Why is the weighted average rate different from a simple average of my rates?
A simple average treats every loan equally, regardless of balance. The weighted average gives more influence to larger balances, which better reflects your real interest cost. If your biggest loans have lower rates, the weighted average will be lower than a simple average, and vice versa.
Should I include my mortgage when calculating a blended rate?
It depends on your goal. For general non‑mortgage debt planning, people often exclude their primary mortgage and focus on student loans, cards, and personal loans. For a full household picture of debt cost, you can include everything—just be clear which debts your blended rate represents.
How often should I recalculate my weighted average interest rate?
Any time you pay off a major debt, do a balance transfer, or take out a new loan, recalculate your blended rate so your planning reflects the new reality.
Does this calculator tell me which loan to pay off first?
Not directly. Many people target the highest‑rate debt first (debt avalanche) to reduce interest fastest, while others prefer the debt snowball method for motivation. The weighted average rate gives you a big‑picture cost; you can still choose whichever payoff strategy you’ll stick with.
Can I use this for investment yields or bond portfolios?

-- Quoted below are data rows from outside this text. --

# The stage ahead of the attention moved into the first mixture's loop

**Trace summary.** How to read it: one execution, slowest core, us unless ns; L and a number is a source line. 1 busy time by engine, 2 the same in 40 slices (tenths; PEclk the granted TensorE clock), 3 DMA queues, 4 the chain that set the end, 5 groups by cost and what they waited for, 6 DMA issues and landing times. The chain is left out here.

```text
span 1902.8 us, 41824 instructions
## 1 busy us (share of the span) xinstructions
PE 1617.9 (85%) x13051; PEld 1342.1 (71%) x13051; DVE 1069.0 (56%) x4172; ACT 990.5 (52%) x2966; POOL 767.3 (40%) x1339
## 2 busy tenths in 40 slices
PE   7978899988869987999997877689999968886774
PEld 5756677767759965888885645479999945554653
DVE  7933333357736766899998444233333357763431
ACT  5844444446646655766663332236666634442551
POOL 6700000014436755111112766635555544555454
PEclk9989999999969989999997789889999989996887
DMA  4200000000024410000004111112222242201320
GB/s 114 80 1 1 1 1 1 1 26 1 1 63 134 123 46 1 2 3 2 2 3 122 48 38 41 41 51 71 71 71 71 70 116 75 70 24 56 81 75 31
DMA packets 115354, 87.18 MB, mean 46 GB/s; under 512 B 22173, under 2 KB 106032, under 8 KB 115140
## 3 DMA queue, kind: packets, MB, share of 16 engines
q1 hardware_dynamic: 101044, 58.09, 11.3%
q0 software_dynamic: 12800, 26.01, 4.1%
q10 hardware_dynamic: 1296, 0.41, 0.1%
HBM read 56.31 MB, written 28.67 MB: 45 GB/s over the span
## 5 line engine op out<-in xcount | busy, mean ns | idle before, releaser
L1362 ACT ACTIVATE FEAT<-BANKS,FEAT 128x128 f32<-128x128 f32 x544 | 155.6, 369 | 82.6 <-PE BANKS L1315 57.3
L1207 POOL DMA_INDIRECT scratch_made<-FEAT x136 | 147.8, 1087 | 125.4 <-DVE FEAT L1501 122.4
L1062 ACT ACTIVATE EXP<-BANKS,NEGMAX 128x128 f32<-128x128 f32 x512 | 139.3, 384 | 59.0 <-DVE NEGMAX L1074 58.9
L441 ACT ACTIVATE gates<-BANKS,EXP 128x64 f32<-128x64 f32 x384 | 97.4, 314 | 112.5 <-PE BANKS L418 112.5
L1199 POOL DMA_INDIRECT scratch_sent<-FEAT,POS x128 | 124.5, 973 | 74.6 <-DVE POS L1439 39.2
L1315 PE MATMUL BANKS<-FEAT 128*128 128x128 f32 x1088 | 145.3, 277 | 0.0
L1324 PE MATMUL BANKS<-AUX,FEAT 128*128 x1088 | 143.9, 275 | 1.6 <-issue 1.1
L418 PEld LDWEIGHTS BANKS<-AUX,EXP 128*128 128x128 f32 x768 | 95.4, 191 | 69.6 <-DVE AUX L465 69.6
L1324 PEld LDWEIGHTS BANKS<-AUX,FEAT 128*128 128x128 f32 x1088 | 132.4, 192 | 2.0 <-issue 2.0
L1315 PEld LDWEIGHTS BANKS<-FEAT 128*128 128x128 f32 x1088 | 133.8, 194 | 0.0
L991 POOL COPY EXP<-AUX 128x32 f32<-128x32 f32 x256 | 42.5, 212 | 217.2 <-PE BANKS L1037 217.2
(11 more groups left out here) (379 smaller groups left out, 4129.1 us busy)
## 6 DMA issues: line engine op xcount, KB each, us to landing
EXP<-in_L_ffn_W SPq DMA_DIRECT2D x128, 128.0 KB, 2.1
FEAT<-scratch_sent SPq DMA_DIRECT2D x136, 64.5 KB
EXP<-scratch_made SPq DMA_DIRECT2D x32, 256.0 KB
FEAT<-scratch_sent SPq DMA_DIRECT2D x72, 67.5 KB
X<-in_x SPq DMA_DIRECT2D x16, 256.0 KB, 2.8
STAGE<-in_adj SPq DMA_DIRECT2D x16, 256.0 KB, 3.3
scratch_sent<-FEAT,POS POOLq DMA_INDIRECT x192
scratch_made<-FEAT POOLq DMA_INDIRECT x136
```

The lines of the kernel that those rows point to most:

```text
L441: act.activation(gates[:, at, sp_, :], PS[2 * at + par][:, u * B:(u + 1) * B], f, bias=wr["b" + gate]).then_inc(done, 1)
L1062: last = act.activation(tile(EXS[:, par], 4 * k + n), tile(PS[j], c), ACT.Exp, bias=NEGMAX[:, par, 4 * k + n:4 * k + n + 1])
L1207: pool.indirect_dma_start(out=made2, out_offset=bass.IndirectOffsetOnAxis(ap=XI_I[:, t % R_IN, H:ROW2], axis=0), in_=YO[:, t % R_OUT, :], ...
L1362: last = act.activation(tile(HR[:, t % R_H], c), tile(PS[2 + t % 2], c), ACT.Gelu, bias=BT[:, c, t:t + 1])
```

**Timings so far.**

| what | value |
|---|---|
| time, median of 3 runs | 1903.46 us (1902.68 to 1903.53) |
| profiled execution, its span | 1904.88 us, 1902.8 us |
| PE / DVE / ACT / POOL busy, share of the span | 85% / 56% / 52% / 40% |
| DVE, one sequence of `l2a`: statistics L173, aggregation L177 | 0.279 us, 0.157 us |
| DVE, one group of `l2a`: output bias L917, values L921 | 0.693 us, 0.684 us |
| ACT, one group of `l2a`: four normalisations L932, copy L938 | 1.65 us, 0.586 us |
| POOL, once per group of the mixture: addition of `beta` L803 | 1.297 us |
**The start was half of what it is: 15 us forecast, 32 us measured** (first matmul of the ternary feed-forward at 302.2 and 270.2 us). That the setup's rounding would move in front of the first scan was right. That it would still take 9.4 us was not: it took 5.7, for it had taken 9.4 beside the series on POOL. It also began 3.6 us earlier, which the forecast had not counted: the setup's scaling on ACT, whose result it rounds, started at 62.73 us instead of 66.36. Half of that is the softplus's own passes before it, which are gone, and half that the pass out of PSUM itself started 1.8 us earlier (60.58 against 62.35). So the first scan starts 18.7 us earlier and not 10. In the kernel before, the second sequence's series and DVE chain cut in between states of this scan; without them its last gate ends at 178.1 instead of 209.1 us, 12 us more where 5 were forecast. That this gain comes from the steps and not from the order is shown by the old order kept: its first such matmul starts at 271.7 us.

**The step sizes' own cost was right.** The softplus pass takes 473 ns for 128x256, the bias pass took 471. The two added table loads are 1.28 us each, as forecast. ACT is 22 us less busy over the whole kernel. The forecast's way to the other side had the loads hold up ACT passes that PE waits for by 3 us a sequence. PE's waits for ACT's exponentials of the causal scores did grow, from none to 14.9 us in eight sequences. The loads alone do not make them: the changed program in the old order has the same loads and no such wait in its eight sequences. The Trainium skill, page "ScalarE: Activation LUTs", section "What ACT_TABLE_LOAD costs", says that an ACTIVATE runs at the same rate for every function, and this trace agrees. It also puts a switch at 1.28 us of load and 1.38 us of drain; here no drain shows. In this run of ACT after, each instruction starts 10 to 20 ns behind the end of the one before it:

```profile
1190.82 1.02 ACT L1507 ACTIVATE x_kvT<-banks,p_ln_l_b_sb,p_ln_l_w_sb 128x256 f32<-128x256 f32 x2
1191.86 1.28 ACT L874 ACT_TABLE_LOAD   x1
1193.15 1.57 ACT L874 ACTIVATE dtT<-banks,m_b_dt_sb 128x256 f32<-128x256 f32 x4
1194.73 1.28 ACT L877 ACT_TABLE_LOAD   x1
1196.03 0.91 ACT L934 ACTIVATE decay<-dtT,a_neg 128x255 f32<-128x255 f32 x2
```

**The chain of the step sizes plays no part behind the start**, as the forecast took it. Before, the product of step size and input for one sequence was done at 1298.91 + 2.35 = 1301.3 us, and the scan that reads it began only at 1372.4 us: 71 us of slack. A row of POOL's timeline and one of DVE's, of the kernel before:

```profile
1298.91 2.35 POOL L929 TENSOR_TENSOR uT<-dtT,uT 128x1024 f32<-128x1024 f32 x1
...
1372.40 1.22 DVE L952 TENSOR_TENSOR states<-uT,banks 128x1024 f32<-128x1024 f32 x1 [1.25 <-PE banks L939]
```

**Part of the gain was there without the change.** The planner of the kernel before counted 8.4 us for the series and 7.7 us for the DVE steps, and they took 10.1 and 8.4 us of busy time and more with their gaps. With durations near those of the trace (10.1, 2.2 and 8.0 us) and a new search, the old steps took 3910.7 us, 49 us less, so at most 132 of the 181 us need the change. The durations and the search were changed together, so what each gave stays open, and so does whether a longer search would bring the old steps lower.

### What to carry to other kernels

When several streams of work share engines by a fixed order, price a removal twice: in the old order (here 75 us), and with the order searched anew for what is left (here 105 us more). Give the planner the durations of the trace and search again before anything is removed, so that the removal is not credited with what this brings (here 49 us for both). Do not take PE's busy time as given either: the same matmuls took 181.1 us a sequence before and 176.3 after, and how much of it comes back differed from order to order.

Yes. The same math applies whenever you have multiple positions with different yields and sizes. Treat each investment’s value as the balance and its yield as the rate to find a portfolio‑level blended return.

Related calculators

This weighted average interest rate calculator provides a simplified snapshot of your blended borrowing cost based on current balances and stated rates. It does not model amortization, fees, changing rates, or tax effects and should not be treated as financial or legal advice. Always review loan terms, consolidation offers, and payoff strategies with a qualified professional before making major decisions.